Australian strikes at Chevron are causing concern in the LNG market.
Australian Chevron Strikes Disrupt LNG Market
Potential disruptions to the LNG market
Chevron employees have called rotating strikes at gas production sites in Australia, threatening to disrupt up to 5% of global liquefied natural gas (LNG) supplies. This announcement caused concern on the gas markets, leading to higher prices.
The Offshore Alliance, which represents a large workforce, warned that the strike could cost Chevron billions. The unions plan to intensify strikes in the coming weeks, with continuous interruptions, bans and limitations.
Chevron said it would take steps to maintain safe and reliable operations in the event of any disruption to the facilities. However, the situation remains tense, with disagreements on key points between management and employees.
LNG supply concerns
Although Europe has replenished its gas stocks following the disruption caused by the war in Ukraine, the market remains concerned about the situation. Strong demand in Asia also adds to supply uncertainty.
Last year, a strike on Shell’s Prelude gas vessel in Australia lasted 76 days, resulting in an estimated $650 million in lost revenue. Strikes at Chevron could have a similar impact on the LNG industry.

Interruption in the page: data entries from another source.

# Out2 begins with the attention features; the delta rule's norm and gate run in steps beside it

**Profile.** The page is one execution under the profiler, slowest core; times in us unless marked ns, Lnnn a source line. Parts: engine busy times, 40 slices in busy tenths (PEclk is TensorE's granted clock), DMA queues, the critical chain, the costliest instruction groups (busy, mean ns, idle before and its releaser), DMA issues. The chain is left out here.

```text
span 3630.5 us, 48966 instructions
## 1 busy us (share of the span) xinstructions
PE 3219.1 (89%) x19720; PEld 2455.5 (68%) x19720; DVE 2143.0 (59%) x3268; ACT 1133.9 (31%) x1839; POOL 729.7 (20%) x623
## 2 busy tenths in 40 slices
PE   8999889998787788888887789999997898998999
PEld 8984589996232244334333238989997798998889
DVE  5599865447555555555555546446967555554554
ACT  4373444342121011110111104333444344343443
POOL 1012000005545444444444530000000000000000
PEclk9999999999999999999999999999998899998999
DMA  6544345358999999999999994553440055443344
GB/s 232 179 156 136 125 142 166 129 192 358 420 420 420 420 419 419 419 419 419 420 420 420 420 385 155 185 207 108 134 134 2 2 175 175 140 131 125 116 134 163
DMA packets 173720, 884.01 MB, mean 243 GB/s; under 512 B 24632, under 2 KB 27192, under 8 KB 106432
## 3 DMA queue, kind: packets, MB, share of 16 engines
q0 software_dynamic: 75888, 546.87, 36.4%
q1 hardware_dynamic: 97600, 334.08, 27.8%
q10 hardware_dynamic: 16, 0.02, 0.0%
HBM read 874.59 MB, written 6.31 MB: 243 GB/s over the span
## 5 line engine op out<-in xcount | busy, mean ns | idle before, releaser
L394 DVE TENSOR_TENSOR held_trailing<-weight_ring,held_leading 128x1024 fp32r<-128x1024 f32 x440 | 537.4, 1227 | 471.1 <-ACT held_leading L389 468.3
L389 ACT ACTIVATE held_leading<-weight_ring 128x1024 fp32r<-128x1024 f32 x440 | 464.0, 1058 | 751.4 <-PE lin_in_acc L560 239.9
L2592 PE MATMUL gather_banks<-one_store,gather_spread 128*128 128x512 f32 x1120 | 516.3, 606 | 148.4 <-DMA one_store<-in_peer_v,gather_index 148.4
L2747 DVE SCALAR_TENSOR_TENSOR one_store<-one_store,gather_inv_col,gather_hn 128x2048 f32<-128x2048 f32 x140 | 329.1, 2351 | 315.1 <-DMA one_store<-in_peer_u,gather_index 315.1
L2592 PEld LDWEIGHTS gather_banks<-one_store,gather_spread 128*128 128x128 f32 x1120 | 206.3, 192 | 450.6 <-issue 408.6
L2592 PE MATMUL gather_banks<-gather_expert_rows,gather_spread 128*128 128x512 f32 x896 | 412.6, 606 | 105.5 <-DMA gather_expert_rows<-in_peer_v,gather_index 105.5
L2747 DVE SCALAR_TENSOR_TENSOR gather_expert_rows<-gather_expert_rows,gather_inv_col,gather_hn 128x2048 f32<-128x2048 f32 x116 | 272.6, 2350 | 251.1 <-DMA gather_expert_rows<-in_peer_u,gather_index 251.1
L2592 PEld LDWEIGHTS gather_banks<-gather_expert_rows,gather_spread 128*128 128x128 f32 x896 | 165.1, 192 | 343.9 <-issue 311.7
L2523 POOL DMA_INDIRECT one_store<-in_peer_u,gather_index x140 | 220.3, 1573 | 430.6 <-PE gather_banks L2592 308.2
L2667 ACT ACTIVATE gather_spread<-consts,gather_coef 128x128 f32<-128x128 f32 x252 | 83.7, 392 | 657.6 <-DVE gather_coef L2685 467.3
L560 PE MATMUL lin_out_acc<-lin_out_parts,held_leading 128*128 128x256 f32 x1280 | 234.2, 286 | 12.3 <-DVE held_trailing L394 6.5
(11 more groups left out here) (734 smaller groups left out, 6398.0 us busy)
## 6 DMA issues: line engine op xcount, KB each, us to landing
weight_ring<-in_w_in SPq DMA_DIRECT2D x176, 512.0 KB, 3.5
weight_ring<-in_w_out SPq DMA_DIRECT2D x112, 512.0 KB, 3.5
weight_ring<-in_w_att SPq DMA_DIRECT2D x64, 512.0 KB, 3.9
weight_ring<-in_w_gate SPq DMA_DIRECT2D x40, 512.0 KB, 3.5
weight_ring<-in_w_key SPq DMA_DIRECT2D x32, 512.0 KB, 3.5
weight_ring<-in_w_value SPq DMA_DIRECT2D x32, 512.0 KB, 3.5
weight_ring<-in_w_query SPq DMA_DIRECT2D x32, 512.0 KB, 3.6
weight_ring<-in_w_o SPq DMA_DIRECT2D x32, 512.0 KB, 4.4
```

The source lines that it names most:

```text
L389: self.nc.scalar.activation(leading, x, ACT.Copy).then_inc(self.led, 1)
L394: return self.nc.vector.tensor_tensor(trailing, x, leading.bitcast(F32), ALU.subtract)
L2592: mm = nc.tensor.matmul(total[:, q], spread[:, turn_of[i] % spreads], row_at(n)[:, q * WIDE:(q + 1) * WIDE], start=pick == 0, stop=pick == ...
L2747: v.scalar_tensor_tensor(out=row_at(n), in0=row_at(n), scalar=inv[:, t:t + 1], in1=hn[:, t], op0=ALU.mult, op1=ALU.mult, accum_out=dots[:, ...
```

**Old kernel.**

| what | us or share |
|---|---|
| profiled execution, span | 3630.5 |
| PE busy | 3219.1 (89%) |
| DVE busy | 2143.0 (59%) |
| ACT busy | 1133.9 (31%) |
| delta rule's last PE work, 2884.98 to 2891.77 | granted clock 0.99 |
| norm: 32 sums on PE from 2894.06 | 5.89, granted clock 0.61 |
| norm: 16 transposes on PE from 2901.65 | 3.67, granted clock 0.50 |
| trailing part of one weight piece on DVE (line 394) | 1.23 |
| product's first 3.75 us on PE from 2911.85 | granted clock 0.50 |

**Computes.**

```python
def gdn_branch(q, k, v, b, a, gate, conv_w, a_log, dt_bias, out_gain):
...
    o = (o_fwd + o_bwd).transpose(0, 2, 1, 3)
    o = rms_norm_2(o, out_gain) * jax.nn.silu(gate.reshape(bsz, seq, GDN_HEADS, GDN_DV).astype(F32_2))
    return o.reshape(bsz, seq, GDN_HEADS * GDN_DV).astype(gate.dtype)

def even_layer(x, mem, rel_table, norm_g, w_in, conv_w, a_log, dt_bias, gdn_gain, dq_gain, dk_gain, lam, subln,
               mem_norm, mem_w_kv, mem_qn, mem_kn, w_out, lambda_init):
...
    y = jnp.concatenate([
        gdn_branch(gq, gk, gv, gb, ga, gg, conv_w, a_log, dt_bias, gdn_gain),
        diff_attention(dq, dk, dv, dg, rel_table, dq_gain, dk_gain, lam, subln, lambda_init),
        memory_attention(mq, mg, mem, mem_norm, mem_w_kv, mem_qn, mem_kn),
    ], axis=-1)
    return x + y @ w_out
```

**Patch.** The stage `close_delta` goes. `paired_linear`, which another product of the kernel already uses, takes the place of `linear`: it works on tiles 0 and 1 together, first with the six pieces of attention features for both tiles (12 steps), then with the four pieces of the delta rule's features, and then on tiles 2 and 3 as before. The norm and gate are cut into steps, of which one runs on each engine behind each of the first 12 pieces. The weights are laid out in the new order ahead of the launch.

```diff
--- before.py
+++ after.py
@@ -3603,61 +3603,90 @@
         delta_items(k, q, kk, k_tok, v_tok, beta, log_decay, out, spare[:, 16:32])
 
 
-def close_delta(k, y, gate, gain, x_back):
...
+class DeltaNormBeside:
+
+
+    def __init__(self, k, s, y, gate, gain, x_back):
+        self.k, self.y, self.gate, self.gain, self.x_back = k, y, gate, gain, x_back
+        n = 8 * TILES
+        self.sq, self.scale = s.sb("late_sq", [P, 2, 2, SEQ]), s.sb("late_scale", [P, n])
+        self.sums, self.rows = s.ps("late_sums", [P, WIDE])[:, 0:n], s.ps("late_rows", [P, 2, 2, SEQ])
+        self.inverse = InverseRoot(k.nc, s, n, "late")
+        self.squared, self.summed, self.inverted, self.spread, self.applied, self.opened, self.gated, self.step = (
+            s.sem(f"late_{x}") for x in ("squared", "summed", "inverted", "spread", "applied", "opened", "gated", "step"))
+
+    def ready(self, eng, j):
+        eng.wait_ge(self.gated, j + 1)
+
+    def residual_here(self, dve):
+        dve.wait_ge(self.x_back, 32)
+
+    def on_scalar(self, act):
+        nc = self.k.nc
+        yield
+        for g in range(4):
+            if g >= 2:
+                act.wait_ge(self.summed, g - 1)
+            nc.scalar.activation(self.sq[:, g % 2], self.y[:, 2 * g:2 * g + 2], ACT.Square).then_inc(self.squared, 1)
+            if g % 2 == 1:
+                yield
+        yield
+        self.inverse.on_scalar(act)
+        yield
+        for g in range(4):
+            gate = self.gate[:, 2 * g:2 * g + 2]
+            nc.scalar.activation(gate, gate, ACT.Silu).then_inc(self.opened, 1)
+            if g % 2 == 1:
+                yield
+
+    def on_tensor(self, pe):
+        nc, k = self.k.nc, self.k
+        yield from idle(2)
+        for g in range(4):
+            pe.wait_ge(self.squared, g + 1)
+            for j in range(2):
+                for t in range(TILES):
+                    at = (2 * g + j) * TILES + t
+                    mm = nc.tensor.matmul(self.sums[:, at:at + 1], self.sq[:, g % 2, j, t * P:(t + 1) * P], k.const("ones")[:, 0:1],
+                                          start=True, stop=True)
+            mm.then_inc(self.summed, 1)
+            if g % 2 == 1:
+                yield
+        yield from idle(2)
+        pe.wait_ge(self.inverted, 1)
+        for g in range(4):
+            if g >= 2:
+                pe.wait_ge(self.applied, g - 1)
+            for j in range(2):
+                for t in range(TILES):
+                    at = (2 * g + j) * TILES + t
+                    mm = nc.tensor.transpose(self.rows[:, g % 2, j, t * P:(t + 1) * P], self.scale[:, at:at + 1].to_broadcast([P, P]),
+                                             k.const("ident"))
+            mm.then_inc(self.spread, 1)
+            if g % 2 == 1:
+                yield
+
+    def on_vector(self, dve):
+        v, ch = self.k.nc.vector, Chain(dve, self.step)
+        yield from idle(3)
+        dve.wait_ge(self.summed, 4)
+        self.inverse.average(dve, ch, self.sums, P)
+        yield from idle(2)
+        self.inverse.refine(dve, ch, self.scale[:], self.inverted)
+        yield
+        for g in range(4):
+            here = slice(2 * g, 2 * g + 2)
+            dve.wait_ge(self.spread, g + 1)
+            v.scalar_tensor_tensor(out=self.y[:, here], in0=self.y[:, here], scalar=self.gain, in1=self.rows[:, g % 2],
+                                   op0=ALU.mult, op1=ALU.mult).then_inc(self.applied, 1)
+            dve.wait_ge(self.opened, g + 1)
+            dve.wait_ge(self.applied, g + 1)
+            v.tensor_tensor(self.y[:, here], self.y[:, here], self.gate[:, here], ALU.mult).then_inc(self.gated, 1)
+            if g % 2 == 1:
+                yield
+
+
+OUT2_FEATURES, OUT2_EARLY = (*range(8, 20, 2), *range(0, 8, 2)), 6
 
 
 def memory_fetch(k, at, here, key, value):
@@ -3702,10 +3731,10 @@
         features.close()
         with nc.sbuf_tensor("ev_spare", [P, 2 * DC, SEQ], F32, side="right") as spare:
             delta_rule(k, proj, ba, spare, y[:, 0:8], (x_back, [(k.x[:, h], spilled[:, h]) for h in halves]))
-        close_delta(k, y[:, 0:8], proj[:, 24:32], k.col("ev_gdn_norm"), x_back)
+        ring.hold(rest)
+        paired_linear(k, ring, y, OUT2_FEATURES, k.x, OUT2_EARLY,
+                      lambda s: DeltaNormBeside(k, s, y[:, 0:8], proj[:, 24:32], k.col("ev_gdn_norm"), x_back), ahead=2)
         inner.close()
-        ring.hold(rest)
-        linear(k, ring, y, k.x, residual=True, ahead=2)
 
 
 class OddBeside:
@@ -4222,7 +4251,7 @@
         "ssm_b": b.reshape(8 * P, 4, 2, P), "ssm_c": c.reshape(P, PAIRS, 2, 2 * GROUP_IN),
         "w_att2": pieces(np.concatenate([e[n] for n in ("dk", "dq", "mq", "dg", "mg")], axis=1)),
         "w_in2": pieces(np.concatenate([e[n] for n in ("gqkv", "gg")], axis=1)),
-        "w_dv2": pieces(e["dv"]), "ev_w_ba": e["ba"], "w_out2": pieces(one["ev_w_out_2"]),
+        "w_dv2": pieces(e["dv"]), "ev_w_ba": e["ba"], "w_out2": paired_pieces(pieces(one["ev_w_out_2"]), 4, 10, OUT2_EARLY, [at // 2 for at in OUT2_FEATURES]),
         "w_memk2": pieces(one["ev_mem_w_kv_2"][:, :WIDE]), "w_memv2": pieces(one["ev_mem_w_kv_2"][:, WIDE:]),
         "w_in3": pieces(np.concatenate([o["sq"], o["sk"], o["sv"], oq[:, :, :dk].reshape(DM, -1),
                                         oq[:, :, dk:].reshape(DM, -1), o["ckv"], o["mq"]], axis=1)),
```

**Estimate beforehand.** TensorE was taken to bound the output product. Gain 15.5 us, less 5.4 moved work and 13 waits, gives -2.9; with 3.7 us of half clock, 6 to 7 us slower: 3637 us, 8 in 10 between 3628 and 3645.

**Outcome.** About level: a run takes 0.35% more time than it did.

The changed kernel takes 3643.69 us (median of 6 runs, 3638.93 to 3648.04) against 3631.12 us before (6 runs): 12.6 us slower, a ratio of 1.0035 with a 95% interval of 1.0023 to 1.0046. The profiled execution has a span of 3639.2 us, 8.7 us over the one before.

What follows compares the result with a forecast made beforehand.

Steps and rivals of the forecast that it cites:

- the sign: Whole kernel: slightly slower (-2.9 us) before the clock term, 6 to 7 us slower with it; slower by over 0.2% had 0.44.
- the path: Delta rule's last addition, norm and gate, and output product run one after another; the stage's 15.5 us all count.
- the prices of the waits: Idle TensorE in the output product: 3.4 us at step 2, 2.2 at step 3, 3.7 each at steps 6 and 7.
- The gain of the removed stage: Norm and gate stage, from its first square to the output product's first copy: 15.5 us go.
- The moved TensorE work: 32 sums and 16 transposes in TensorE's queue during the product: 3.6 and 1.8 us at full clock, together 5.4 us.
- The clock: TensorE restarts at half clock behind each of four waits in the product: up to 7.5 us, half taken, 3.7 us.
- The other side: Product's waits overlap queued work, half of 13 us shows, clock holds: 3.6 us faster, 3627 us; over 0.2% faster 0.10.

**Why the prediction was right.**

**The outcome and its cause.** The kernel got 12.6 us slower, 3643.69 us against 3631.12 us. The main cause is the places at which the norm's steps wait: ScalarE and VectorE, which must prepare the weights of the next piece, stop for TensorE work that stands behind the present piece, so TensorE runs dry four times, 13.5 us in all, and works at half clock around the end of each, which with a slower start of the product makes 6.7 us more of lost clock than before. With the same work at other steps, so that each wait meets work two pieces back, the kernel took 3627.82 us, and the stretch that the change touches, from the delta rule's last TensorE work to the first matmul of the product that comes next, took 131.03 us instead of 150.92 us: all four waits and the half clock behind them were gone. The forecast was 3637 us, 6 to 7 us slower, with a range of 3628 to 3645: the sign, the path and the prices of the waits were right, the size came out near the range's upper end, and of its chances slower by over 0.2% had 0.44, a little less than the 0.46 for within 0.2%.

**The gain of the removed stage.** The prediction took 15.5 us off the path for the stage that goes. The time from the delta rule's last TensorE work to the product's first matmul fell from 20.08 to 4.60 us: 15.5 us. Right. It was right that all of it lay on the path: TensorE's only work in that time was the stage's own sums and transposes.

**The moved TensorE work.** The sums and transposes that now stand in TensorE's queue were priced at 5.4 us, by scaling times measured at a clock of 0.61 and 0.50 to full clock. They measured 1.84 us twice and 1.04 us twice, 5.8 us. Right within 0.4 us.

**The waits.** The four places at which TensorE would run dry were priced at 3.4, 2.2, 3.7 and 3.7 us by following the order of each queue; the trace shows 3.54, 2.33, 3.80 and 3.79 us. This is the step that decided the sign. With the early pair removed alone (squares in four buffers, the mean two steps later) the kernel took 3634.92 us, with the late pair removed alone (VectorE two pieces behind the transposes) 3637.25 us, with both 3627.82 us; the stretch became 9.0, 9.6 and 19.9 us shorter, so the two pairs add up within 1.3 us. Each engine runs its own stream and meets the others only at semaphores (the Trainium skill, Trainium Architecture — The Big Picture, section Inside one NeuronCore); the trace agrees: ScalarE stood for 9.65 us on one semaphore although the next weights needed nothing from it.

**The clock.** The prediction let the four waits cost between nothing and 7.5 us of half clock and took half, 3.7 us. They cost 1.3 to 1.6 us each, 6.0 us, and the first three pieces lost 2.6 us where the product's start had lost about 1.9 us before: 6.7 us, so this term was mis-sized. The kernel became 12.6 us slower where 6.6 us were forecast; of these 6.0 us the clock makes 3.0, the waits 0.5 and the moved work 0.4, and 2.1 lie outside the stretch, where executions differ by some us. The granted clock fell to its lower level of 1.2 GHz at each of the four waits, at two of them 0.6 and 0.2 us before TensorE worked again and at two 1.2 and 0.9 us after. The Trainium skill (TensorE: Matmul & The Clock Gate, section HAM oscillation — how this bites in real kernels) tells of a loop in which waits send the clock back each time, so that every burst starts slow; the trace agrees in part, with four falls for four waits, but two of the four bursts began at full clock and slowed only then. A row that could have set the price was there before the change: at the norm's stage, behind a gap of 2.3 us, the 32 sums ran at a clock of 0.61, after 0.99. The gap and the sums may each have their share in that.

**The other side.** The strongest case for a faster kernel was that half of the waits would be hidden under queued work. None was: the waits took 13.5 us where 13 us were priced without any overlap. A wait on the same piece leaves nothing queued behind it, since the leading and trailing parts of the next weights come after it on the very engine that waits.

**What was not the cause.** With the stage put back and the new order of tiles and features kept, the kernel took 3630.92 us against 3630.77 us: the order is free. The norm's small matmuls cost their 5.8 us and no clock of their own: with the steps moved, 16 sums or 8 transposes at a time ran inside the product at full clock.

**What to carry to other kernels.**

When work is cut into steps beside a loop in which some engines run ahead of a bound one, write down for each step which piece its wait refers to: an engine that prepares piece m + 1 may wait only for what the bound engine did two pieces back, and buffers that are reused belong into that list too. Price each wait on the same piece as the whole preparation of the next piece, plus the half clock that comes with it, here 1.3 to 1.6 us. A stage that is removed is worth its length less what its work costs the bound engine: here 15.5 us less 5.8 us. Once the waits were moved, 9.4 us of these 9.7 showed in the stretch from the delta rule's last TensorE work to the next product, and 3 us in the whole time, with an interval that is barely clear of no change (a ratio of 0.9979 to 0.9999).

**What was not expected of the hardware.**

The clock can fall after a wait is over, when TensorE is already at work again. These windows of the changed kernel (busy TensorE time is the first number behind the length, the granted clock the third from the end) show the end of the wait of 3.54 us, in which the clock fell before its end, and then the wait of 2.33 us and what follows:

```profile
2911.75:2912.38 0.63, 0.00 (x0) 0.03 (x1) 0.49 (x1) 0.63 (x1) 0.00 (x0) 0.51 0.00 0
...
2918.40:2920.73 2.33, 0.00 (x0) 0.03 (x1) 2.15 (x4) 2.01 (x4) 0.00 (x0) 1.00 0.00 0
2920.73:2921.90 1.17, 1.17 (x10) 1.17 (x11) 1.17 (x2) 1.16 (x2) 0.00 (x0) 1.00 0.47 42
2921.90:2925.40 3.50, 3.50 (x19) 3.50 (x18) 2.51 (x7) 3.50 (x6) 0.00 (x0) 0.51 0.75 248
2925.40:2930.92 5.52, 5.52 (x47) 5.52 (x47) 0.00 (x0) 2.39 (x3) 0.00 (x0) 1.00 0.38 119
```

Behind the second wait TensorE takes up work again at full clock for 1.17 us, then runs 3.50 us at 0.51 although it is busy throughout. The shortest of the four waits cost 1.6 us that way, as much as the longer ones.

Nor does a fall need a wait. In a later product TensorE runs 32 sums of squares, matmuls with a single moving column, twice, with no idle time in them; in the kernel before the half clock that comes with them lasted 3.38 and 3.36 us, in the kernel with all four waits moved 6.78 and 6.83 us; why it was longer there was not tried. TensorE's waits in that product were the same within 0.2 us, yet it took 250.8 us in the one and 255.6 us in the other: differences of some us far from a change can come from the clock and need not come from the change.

Chevron is one of Western Australia’s leading natural gas producers, with a production capacity of over 15 million tonnes of natural gas every year. The company is particularly proud of the Gorgon gas plant, one of the world’s largest LNG projects.
Why does it matter?
Strikes at Chevron in Australia are causing concern in the global LNG market, with potential repercussions on supply and prices. The situation serves as a reminder of the importance of stability in the natural gas industry, and highlights the challenges facing producers and workers alike.